Variable | Malignant disease (N = 72) | Benign disease (N = 45) | ||
---|---|---|---|---|
Age, years (median, (range)) | 66.9 (34.7–87.6) | 66.9 (32.0–80.9) | ||
Gender (N, (%)) | ||||
Male | 38 (52.8%) | 26 (57.8%) | ||
Female | 34 (47.2%) | 19 (42.2%) | ||
BMI (median, (range)) | 23.8 (14.5–43.1) | (NA = 1) | 25.2 (18.1–35.4) | (NA = 1) |
Nutritional status (N, (%)) | ||||
No malnutrition | 27 (39.1%) | (NA = 3) | 36 (85.7%) | (NA = 3) |
Moderate | 19 (27.5%) | 4 (9.5%) | ||
Severe | 23 (33.3%) | 2 (4.8%) | ||
Diabetes mellitus (N, (%)) | ||||
Yes | 15 (20.8%) | 11 (24.4%) | ||
No | 57 (79.2%) | 34 (75.6%) | ||
Blood type (N, (%)) | ||||
A | 42 (58.3%) | 24 (53.3%) | ||
B | 6 (8.3%) | 2 (4.4%) | ||
O | 23 (31.9%) | 15 (33.3%) | ||
AB | 1 (1.4%) | 4 (8.9%) | ||
CA19-9 (median, (range)) | 184.5 (4–8403) | (NA = 16) | 15 (4–61) | (NA = 16) |
Neoadjuvant chemotherapy (N, (%)) | 6 (8.3%) | 0 (0%) | ||
Surgery (N, (%)) | ||||
Whipple | 23 (31.9%) | 7 (15.6%) | ||
Pylorus preserving Whipple | 43 (59.7%) | 28 (62.2%) | ||
Total pancreatectomya | 5 (6.9%) | - | ||
Distal pancreatic resection | 1 (1.4%) | 9 (20.0%) | ||
Cholecystectomy | - | 1 (2.2%) | ||
Diagnosis (N, (%)) | ||||
PDAC | 59 (81.9%) | IPMN 15 (33.3%) | ||
Ampullary cancer | 3 (4.2%) | Pancreatitis 12 (26.7%) | ||
Cholangiocarcinoma | 5 (6.9%) | Other entitiesb 18 (40.0%) | ||
Mucinous/IPMN associated carcinoma | 4 (5.6%) | |||
Malignancy with uncertain origin | 1 (1.4%) | |||
Recurrence status at 2-year follow-up (N, (%)) | ||||
Yes | 56 (83.6%) | (NA = 5) | 0 (0%)c | |
No | 11 (16.4%) | 45 (100%) | ||
Survival status (last date of follow-up), (N, (%)) | ||||
Alive | 8 (11.1%) | 40 (88.9%) | ||
Dead | 64 (88.9%) | 5 (11.1%) | ||
Overall survival in months (median, (range)) | 19.7 (1.2–114.8) | 50.6 (22.9–135.7) |
Study population N = 117
Total range or percentage in the parentheses
BMI Body mass index [34], CA19-9 Cancer antigen 19–9
aTotal pancreatectomy includes total pancreatectomy and total pancreatoduodenectomy
bOther entities include all other benign entities than Intraductal Papillary Mucinous Neoplasm (IPMN) and pancreatitis
cNo patient diagnosed with benign disease had known development of cancer in the periampullary region by the time of last follow-up
The malignant tumors consisted of PDAC (82%) and a few cases of cholangiocarcinoma, ampullary cancer, and mucinous/intraductal papillary mucinous neoplasm (IPMN)-associated carcinoma. The patients with benign disease were diagnosed with pancreatitis, IPMN, and other benign entities in the periampullary region (Table 1). The treatment and follow-up after surgery depended on the diagnosis. Additional descriptions, including tumor size, resection margins, and histological subgroups were also dependent on the diagnosis and detailed in Additional file 5.

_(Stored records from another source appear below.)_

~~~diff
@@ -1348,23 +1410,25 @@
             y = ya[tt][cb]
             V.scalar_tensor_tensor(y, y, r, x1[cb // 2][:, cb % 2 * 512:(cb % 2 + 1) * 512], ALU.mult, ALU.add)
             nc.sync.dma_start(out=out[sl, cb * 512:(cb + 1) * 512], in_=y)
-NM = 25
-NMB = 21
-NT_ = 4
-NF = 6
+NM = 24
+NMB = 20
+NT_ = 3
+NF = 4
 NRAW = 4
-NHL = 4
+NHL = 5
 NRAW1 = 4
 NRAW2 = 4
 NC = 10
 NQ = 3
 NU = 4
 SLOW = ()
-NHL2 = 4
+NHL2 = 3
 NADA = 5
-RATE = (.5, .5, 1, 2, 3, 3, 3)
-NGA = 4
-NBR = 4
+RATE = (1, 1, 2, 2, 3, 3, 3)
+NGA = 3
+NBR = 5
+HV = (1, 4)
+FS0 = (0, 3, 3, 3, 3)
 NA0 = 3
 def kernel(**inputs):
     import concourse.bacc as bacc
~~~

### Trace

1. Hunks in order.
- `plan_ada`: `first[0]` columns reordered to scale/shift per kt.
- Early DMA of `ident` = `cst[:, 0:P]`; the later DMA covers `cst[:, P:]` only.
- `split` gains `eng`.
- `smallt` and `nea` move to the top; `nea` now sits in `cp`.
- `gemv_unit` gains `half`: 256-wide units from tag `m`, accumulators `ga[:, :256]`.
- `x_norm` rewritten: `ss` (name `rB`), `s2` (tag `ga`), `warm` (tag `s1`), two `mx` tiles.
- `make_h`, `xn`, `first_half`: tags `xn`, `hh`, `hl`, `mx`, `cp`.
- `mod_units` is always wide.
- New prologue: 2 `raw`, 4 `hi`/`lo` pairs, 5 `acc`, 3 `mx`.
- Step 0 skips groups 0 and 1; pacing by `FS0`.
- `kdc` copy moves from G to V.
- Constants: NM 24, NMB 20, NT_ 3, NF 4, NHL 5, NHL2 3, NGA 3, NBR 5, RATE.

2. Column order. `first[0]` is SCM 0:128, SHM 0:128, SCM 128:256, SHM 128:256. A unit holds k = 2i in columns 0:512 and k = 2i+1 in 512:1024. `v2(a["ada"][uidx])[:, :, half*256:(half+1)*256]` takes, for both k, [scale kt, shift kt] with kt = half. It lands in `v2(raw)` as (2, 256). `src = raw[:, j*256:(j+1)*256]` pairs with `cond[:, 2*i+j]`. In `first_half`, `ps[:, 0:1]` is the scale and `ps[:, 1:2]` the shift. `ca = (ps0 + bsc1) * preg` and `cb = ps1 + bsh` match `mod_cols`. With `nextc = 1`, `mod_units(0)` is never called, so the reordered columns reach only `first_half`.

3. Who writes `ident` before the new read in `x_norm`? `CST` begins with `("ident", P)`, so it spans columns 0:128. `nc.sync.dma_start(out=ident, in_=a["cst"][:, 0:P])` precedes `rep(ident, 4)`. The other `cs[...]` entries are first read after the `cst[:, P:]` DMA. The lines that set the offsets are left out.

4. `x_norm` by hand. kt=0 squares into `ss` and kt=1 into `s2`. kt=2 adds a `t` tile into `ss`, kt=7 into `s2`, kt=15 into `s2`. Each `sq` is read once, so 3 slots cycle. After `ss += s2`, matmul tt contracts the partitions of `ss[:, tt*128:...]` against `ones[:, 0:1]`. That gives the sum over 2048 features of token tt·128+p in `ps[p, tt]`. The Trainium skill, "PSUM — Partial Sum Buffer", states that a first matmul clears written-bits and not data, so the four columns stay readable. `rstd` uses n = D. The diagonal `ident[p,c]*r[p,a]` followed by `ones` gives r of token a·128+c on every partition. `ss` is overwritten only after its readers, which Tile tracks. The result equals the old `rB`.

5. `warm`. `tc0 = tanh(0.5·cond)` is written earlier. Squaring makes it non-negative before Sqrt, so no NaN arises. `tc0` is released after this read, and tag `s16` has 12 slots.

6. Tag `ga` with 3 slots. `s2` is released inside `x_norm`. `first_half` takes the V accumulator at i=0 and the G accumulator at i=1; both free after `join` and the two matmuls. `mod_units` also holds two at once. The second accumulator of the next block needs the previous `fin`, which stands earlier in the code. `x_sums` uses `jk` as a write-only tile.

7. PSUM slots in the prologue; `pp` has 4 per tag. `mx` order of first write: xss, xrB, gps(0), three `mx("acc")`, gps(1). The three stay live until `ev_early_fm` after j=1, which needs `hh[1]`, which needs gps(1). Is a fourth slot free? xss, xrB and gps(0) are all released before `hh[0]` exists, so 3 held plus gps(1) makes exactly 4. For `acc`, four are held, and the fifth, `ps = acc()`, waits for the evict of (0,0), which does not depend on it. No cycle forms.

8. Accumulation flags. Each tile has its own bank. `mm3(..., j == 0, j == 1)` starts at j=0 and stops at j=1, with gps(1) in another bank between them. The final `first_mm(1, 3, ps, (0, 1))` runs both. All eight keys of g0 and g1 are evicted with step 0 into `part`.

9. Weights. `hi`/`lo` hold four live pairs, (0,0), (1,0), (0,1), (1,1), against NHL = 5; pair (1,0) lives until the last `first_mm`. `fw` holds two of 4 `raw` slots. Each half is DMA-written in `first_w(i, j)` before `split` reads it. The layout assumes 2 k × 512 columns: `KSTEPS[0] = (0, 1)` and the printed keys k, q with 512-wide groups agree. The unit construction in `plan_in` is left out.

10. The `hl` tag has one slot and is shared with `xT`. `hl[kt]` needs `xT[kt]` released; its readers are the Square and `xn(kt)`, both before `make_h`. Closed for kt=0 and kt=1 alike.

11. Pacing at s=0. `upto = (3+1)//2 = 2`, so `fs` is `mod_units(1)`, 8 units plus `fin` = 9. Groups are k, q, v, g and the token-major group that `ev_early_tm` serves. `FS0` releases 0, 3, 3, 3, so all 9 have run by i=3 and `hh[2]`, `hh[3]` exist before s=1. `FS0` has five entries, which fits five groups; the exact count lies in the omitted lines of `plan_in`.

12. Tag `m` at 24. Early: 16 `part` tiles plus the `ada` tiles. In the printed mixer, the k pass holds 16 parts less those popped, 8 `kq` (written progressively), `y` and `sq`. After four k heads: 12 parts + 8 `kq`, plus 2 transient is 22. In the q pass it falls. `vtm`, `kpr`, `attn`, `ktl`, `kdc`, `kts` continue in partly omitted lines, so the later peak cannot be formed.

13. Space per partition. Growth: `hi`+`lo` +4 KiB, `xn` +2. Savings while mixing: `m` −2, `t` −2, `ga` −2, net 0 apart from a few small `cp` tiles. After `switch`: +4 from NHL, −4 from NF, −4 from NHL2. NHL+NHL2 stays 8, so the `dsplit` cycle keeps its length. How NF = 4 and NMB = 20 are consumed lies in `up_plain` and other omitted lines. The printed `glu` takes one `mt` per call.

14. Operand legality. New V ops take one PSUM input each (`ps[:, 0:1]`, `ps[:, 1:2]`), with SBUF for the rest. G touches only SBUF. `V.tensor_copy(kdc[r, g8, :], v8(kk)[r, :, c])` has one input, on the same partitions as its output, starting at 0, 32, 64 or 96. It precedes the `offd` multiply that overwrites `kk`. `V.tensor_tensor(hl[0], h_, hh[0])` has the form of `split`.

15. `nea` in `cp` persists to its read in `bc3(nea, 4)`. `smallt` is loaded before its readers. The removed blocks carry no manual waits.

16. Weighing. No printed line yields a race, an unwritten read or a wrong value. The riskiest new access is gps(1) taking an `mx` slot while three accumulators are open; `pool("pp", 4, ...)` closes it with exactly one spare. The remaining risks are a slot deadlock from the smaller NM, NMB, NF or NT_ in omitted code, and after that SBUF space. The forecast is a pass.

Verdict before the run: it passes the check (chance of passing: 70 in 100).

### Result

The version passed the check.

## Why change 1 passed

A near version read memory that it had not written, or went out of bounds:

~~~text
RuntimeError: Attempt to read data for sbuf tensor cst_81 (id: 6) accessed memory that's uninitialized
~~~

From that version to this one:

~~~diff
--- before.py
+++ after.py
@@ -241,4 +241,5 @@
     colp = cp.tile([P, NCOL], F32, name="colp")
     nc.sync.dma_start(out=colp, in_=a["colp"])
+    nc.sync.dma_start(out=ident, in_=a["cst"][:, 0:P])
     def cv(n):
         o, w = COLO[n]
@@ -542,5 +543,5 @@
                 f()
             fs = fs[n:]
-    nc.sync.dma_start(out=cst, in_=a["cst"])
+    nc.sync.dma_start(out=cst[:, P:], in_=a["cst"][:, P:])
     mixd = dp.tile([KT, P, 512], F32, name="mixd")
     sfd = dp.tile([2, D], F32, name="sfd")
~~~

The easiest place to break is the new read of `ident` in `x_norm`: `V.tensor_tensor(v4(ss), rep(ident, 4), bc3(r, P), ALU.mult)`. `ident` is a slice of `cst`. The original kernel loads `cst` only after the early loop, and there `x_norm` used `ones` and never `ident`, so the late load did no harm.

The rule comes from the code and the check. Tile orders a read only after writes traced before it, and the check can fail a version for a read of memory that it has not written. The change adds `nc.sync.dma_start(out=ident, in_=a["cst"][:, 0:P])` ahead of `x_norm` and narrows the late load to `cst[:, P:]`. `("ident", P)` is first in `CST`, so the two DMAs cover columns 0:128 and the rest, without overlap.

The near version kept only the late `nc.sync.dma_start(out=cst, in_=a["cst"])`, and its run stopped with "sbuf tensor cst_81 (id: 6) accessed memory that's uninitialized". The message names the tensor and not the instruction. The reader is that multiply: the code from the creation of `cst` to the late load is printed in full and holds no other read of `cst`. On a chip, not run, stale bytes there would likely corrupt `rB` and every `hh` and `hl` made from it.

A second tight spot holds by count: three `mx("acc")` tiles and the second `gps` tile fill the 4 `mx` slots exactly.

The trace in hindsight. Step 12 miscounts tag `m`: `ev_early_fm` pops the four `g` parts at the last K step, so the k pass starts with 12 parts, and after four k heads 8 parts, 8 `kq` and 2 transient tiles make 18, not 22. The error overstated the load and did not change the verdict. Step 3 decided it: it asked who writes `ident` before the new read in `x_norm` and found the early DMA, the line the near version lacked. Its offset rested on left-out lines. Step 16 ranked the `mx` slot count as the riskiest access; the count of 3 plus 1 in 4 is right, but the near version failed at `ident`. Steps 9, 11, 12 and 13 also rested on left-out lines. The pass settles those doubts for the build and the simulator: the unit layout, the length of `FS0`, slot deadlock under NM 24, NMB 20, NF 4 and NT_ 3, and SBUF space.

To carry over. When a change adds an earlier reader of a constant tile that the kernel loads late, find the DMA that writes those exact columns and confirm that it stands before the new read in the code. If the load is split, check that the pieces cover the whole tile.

Of the cancer patients, 51.5% (35/68, NA = 4) had confirmed relapse (local and/or distant) of the disease within one year and 83.6% (56/67, NA = 5) within two years after surgery. The correlation between RFS and OS was high (0.94, P < 2.2*10–16, Pearson correlation), death following shortly after relapse (median 6.9 months, range: 0.8–37.4 months). The median OS of the cancer group was 19.7 months (range: 1.2–114.8 months). Postoperative 30-day mortality was zero. The cancer group included one patient with metastasis to the liver discovered during surgery and one patient with a non-standard treatment regime with an OS of 9.1 and 114.8 months, respectively. At the last update of clinical data, 27th of January 2020, eight of the 72 (11.1%) cancer patients were alive with a median follow-up of 57.6 months (range: 39.9–103.8 months), seven of them without known relapse of the disease.

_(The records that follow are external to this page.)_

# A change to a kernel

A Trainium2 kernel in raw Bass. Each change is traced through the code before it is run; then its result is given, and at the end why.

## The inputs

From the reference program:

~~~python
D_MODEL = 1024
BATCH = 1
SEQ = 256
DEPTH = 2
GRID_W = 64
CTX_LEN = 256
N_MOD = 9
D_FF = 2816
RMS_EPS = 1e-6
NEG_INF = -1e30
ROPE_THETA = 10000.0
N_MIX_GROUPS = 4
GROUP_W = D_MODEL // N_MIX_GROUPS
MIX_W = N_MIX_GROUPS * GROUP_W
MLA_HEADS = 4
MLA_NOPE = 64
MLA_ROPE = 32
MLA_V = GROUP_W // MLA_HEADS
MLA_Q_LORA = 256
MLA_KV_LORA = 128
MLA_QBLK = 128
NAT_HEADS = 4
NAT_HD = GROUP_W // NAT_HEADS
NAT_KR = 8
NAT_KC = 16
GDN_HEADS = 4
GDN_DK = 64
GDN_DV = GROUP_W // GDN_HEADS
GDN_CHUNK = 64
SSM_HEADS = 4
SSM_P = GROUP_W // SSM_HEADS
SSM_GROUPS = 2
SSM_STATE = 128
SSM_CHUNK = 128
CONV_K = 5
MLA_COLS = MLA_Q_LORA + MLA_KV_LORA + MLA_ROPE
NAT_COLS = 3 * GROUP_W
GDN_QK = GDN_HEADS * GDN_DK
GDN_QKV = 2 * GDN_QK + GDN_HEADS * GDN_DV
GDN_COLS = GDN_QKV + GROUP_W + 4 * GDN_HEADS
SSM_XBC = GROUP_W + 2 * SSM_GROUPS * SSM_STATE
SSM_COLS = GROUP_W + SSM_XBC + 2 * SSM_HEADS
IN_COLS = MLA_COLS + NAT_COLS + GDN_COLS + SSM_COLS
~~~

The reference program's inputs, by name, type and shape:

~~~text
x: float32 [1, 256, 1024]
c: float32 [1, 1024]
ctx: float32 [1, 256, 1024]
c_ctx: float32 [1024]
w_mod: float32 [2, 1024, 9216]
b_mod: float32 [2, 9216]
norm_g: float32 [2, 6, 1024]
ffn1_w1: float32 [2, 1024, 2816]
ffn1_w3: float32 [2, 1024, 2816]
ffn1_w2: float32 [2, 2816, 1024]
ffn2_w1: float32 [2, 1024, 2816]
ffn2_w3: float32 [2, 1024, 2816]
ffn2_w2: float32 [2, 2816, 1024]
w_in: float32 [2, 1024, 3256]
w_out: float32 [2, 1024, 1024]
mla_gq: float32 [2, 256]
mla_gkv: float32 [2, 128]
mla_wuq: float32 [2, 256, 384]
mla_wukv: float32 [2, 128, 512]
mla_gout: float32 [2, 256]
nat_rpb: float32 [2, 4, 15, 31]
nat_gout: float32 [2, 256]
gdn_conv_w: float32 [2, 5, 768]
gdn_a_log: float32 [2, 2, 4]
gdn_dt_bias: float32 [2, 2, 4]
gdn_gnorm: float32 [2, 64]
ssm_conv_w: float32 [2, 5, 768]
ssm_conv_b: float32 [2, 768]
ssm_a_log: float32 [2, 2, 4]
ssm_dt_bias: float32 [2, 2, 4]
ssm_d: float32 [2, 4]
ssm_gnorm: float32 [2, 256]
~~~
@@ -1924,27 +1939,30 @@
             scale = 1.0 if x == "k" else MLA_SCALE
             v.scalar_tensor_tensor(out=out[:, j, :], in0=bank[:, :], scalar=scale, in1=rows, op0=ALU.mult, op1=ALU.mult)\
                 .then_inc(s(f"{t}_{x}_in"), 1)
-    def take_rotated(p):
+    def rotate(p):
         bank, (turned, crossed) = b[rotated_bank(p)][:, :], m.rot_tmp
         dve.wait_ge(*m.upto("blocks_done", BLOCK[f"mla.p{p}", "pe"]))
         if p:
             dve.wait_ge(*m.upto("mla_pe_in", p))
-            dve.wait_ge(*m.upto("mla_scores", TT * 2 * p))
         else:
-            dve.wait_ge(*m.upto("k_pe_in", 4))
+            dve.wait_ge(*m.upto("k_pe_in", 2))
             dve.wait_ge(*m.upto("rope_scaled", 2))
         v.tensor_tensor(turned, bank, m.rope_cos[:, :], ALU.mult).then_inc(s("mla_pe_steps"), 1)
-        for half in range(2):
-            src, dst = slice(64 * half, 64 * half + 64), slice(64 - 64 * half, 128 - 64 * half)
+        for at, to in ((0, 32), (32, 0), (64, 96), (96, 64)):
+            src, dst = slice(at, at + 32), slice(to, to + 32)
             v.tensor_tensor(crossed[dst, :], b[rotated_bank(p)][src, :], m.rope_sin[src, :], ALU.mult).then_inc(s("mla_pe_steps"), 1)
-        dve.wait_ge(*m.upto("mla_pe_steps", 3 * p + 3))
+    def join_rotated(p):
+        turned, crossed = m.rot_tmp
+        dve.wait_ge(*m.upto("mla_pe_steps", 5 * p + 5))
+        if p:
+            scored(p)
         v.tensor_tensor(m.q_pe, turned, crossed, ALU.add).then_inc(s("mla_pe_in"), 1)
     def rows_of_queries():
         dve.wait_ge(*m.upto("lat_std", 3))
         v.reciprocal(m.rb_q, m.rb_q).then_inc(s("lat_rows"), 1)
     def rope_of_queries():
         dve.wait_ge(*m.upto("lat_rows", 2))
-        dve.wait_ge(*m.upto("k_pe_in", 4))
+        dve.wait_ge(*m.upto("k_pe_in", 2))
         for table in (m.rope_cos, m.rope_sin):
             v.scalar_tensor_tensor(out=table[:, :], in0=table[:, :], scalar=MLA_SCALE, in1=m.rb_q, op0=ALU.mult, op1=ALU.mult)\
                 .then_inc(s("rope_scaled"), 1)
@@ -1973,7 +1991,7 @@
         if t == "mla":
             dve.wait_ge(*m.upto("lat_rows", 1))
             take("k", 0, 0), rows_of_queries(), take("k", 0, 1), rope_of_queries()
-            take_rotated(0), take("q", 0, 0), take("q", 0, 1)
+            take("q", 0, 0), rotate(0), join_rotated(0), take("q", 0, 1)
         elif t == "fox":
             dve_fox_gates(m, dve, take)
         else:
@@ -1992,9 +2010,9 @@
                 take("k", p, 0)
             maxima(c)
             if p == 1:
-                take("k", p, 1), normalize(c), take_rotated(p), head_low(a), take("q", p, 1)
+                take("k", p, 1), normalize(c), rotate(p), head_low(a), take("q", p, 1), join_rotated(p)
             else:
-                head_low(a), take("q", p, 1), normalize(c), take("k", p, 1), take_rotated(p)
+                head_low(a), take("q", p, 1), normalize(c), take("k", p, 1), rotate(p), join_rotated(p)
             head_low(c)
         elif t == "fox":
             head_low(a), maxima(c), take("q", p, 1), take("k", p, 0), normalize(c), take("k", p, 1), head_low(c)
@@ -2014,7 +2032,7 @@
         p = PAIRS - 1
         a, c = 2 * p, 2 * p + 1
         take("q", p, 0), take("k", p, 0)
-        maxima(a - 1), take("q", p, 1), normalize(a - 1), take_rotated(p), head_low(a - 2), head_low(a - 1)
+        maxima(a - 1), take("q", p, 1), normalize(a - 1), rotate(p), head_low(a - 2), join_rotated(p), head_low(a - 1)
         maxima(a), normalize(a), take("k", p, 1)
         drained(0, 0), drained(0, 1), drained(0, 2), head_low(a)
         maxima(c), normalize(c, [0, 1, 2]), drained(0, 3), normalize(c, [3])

In contrast, none of the patients with benign disease had developed cancer in the periampullary region in the follow-up period and 40 of the 45 (88.9%) patients with benign or precancerous disease were alive at the last date of follow-up. The five deceased patients died of other causes than malignant disease in the periampullary region.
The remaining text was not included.